A Tia Chininha no Jardim – José Alberto Silva
Todo mundo tem uma tia Chininha ou Tia Cotinha em suas vidas. Quem não tem uma no jardim de suas lembranças não sabe o que seja sentir embrulhos de enjoância para segurar vontades espasmódicas de gritar. Eu tenho uma tia Chininha, no papel com 99 aninhos agora em janeiro/22, cheia de memórias, amarguras represadas e lembranças reticentes.
Tira temporadas lá em casa e noutras sobrinhadas onde sempre é – bem vinda. A parentada aparece por lá ou apenas liga alegando distância para vencer a ingratidão; vamos a Missas mais do que normalmente; ela pergunta sobre festas e jantares para levá-la, leva-mo-la para visitar amigos distantes, enfim, altera nossa rotina de horários e qualidade das refeições. Várias peripécias marcam suas passagens em minha casa.

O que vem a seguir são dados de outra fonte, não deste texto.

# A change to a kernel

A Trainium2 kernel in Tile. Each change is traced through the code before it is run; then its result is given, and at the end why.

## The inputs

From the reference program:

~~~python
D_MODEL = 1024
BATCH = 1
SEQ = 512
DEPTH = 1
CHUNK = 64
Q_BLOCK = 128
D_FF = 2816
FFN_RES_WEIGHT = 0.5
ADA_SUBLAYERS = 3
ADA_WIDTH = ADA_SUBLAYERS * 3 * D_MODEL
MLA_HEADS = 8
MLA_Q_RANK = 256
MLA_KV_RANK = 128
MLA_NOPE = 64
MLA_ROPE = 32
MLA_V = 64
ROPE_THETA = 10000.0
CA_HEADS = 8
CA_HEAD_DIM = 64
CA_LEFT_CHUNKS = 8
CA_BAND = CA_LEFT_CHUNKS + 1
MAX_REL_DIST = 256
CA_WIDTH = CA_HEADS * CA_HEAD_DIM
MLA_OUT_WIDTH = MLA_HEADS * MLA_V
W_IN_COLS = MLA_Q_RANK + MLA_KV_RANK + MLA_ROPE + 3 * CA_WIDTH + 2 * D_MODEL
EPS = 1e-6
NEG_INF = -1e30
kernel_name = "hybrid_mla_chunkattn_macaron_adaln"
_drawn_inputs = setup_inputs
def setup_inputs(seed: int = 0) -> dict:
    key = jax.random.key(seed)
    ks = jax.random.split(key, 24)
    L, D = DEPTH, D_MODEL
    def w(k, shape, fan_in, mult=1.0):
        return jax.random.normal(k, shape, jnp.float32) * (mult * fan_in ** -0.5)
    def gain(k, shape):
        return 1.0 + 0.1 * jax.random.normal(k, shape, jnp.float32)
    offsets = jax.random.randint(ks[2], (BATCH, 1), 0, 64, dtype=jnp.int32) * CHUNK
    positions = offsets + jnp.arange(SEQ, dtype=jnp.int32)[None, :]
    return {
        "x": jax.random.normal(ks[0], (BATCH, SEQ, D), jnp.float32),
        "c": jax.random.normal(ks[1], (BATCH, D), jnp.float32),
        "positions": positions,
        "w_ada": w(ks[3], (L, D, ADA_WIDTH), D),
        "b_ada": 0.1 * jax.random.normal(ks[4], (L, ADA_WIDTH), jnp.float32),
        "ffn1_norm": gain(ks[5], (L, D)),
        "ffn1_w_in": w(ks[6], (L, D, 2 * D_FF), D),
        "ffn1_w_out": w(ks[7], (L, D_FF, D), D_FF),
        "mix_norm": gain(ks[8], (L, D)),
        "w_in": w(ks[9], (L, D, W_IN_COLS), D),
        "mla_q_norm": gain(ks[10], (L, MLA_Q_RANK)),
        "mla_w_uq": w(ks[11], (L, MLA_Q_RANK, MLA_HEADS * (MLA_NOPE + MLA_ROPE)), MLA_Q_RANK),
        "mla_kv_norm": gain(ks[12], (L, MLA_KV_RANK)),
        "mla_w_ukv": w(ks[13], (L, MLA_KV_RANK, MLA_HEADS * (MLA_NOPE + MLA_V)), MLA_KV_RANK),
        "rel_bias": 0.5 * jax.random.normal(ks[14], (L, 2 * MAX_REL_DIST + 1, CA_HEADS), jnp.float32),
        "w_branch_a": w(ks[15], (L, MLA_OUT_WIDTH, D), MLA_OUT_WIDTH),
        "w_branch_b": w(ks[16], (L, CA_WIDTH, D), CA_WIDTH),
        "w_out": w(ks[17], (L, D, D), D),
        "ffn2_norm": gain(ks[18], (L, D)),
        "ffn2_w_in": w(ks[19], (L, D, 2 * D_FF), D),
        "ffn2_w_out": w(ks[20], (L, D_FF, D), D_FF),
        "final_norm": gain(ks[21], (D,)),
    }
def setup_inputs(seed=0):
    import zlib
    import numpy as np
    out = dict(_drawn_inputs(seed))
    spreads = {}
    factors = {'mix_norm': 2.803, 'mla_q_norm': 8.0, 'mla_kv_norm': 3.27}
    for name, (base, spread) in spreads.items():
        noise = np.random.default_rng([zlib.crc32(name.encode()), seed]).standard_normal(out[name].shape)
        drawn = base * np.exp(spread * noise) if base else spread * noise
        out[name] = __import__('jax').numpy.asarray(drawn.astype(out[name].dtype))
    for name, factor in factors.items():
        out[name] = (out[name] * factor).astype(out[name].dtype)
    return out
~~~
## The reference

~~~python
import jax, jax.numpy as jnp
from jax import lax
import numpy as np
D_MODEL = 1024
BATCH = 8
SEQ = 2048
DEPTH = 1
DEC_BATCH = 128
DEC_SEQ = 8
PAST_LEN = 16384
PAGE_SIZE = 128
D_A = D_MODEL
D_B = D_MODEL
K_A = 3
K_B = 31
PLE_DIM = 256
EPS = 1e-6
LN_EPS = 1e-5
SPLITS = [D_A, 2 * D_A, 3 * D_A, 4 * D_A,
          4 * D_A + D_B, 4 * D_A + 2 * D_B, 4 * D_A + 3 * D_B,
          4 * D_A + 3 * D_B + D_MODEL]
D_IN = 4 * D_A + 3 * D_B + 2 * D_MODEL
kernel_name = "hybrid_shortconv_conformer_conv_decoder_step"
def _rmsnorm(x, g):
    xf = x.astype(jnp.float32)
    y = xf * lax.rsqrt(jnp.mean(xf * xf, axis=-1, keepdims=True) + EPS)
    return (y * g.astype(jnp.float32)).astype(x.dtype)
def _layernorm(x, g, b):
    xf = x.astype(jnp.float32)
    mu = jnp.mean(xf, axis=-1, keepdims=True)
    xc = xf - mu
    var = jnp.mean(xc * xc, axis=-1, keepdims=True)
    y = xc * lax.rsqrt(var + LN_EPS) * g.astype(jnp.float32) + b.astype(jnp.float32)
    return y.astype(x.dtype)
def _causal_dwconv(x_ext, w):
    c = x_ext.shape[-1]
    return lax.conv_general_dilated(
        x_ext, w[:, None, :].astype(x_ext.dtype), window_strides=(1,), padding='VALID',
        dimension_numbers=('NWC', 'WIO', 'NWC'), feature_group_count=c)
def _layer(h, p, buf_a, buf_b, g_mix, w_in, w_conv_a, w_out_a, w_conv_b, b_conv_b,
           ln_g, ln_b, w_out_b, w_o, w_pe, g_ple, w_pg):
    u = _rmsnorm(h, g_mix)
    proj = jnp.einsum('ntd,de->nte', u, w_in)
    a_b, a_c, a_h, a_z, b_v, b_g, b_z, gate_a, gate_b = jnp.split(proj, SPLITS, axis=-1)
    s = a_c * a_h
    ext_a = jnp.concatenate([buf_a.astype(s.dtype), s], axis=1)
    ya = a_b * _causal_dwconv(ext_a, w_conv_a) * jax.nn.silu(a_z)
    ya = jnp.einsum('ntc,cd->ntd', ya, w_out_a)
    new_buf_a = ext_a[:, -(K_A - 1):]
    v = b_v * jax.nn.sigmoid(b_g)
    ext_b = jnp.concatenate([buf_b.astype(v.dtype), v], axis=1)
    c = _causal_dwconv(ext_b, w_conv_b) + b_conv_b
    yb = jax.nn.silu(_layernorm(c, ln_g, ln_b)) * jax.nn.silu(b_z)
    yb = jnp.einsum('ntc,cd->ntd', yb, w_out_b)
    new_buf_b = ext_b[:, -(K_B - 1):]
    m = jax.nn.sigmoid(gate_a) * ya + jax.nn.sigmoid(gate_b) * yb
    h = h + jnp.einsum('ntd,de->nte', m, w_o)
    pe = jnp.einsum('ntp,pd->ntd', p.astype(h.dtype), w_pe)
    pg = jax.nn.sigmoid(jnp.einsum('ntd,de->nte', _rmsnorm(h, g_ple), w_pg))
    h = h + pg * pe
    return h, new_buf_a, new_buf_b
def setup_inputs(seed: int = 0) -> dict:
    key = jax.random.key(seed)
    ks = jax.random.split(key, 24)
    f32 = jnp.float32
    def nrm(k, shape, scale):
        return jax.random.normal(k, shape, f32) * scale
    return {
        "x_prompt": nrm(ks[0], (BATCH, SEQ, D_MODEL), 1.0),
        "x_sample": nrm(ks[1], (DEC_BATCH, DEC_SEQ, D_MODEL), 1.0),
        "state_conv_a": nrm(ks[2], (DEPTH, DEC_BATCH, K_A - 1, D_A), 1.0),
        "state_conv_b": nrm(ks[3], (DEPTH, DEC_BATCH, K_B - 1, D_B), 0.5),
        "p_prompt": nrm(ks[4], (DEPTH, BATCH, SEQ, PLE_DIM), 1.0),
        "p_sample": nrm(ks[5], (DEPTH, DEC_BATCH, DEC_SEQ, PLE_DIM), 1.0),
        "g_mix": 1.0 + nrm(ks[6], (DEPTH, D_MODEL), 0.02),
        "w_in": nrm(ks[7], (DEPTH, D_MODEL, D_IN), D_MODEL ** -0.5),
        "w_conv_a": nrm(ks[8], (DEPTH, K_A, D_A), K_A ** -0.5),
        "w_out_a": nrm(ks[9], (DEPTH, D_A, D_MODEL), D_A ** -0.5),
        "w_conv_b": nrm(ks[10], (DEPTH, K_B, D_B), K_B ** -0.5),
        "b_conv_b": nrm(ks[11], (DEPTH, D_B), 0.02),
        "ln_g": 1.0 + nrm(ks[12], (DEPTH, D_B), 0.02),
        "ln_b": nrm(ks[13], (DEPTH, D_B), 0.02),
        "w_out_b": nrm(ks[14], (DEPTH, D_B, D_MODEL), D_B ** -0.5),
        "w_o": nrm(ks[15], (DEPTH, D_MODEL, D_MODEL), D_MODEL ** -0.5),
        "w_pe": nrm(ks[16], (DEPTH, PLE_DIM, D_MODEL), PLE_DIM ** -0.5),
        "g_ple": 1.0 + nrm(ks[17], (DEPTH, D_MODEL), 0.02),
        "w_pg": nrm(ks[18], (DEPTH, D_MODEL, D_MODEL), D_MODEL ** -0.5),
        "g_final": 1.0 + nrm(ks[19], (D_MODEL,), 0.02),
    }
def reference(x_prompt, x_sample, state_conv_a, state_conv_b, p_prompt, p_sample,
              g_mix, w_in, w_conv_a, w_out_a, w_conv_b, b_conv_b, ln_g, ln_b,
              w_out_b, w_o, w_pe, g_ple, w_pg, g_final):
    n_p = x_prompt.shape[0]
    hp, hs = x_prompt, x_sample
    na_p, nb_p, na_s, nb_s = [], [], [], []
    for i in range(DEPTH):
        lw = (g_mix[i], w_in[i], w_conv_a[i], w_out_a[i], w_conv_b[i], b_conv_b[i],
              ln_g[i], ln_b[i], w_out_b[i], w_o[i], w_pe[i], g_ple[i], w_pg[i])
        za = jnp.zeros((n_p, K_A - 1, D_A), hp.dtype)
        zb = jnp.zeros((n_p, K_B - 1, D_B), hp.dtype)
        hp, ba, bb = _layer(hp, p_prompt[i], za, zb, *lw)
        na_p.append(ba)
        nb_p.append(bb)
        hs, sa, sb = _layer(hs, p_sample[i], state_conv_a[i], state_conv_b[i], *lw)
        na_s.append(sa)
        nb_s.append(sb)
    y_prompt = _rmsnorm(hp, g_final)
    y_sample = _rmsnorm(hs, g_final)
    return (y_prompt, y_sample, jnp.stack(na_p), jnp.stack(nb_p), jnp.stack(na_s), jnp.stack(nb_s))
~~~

A primeira característica de uma tia com apelido de Cotinha ou Chininha é que numa roda de conversa, levantam questões fora do contexto em pauta como se quisesse mudar de assunto o tempo todo; outra característica é que possuem compulsão à crítica, bem entendido que compulsão à qualquer coisa revela pessoa maçante ou pouco confiável. Chega com a pergunta na ponta da bengala sobre a limpeza do meu jardim infestado de abobrinhas da índia louca, erva de passarinho e outras “coisas ruins”. Se debocho dela, repete que é a ligação com nossa ancestralidade, por ser a última de uma penca do que seriam centenários irmãos. Nenhuma doença grave penetra sua carcaça petrificada e quando fala em morrer: acentua se eu morrer – “a-ma- nhã!”. Não da tempo para respostas e ja que falamos em morte ela desafia:
– Minha Palmeira da China já morreu? – Referia-se a Archontophenix Purpurea plantada num enorme vaso preto como ela posto debaixo de uma escada para não chamar atenções mas que é desproporcional às dimensões da sala.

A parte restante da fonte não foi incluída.